Michele Buck

Michele Buck

Ever wonder how the pay of the top dog where you work compares to the pay of the regular guy or gal working there?

Well, at a number of companies in Lancaster County, you don’t have to wonder any longer. You can look it up.

And at the same time, you can see how your pay compares to the typical employee’s pay too.

Thanks to the federal financial-reform law, the Dodd-Frank Act, most publicly held U.S. companies last year began having to annually disclose the ratio of their CEO’s total compensation to their median employee’s pay.

And in some cases, when comparing what one publication dubbed “CEO vs. Average Joe,” it’s a jaw-dropping difference.

Of a half-dozen publicly held companies based in or near Lancaster County that were checked by LNP, Hershey Co. reported the biggest differential.

CEO Michele Buck got total compensation valued at $11.7 million in 2018, the candymaker reported in its proxy statement. That was 400 times more than the median employee pay of $29,300.

This was no fluke. In 2017, Buck’s annualized pay (to adjust for the fact that she became CEO on March 1, 2017) was 376 times greater than the median employee pay.

Hershey spokesman Jeff Beckman indicated that the scale and nature of Hershey’s business makes the company likely to have a high CEO pay ratio.

“As a large consumer goods company with operations around the world in both established and developing markets, a sizable part of our workforce is in retail and manufacturing positions, with a smaller percentage in management or professional roles,” he said.

Beckman also noted that most of Buck’s total compensation each year is pegged to Hershey’s performance, including its performance in the future.

So while an estimated future payout is reported now -- and is listed as part of her 2018 compensation -- “the actual payout will be determined in the future based on the actual success of the company in future years,” he said.

The other five companies surveyed by LNP had double-digit or single-digit ratios.

Armstrong Flooring’s then-CEO Donald Maier earned total compensation valued at $4.3 million in 2018. That was 77 times bigger than the Lancaster-based firm’s median employee pay of $55,200.

Victor Grizzle, CEO of Lancaster-based Armstrong World Industries, earned total compensation valued at $4.7 million last year.
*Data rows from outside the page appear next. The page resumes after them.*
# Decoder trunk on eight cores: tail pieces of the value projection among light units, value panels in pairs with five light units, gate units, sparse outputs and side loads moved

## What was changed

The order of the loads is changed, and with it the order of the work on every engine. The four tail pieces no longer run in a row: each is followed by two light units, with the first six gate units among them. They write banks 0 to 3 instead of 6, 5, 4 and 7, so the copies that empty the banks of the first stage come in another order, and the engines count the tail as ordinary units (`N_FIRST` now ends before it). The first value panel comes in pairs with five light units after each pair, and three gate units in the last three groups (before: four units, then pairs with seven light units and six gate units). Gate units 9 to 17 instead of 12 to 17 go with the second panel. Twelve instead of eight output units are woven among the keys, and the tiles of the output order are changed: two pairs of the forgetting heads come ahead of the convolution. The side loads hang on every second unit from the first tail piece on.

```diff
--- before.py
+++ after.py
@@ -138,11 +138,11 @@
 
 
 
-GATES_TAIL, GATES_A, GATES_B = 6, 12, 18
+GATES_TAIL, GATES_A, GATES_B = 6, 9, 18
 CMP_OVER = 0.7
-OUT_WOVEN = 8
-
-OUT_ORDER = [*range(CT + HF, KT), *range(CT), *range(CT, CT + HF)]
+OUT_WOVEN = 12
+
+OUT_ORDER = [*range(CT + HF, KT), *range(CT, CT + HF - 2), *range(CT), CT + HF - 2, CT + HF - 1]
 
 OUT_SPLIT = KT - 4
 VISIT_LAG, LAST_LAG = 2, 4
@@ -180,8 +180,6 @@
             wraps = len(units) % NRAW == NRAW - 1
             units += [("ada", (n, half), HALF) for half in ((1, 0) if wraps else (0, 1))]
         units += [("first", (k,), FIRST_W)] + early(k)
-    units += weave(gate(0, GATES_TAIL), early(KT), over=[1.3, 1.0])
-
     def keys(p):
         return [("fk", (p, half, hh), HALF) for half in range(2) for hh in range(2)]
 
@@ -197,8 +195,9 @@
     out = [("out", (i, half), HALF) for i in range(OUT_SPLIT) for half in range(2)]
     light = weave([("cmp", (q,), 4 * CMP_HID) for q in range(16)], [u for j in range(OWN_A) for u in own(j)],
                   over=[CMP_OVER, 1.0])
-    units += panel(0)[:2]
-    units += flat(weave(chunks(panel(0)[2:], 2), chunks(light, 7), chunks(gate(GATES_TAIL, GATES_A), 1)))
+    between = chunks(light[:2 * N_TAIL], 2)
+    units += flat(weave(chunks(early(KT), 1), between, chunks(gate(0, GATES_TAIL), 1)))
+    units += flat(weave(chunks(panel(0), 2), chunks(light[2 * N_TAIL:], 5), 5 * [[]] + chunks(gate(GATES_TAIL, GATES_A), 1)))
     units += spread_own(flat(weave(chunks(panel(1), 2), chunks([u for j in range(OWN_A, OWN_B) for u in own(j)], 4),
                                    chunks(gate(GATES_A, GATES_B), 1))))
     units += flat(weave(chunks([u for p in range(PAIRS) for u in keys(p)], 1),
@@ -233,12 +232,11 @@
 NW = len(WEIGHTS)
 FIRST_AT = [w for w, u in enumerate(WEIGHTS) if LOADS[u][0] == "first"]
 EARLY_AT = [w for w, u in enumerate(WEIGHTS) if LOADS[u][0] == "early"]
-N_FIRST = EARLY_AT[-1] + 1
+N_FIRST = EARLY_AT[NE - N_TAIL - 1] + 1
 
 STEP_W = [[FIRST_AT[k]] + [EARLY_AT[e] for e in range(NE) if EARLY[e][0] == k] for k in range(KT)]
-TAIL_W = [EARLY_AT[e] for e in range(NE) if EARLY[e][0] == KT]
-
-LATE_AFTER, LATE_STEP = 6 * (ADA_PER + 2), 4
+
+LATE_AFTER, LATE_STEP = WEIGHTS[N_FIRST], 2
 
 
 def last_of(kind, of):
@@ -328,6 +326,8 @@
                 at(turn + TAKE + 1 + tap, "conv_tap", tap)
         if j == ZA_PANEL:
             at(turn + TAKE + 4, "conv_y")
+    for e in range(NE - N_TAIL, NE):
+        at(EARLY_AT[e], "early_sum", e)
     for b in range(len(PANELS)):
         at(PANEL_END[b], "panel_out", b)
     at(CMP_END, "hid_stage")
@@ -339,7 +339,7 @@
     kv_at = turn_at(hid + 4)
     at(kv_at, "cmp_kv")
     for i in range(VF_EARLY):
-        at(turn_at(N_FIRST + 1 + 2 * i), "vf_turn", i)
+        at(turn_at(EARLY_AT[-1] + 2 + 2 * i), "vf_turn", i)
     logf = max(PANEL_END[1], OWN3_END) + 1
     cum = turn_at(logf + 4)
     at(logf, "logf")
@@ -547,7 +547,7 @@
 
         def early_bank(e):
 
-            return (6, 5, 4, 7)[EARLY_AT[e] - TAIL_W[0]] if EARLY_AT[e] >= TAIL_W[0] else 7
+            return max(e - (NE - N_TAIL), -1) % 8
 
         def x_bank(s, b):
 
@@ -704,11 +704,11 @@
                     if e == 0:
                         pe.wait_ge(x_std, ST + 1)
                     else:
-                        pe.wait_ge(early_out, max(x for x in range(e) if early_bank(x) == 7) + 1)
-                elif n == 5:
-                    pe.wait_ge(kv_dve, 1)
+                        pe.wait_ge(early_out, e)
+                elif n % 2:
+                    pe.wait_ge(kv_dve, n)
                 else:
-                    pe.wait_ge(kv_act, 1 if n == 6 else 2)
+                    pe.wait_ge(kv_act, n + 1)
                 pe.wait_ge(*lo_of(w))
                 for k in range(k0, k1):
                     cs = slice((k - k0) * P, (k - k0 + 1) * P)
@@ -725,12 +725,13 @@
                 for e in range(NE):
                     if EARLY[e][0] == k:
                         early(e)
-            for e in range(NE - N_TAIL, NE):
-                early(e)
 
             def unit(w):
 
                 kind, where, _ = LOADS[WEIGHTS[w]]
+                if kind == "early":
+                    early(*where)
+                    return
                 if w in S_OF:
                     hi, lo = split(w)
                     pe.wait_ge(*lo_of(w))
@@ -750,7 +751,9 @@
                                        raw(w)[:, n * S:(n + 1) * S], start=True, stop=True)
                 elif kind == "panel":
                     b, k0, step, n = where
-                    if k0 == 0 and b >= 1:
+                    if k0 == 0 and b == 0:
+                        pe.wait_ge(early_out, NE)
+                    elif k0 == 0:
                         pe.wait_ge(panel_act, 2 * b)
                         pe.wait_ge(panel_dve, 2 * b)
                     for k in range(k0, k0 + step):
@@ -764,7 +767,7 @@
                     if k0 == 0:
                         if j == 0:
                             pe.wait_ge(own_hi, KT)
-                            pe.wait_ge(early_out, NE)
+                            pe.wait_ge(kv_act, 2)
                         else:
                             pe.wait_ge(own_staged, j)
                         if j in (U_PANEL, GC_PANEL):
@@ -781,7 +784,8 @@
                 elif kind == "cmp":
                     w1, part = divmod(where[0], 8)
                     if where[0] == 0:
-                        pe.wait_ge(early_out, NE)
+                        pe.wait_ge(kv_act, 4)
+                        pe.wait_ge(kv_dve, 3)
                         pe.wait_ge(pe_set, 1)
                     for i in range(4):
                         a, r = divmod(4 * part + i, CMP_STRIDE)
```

That was 59 times larger than the median employee’s pay of $80,600.

At Fulton Financial, CEO E. Philip Wenger earned total compensation valued at $2.8 million in 2018. That sum was 58 times higher the Lancaster-based firm’s median employee compensation of $48,800.

Donegal Group, the Marietta-based insurance holding company, paid CEO Kevin Burke $704,700 in base salary and stock options. That was 11 times more than the median employee pay of $64,300.

The smallest ratio was posted by ENB Financial, owner of Ephrata National Bank. (ENB only reported the ratio for 2017; the threshold for banking companies to report then changed and no longer includes ENB.)

CEO Aaron Groff was paid $351,000 in 2017, seven times more than the median employee pay that year of $48,600.

Why the variance from company to company?

One study of CEO pay ratios reported by 2,005 publicly held companies shows they vary widely by company size and industry.

Executive compensation consultant Pearl Meyer & Partners, in a study released in October, said the average CEO-to-median-employee pay ratio was 144:1 and the median ratio was 69:1.

But a much more accurate indicator was the company’s industry and size.

The ratio was highest at companies that provide consumer discretionary products or services (such as travel, entertainment, clothing and cars), or consumer staples (such as food and soap). The lowest were at utilities and financial companies.

And across all industry sectors, the bigger the company, the more part-time employees and the more foreign employees, the higher the ratio, Pearl Meyer also found. But there was no correlation between a company’s ratio and its financial performance.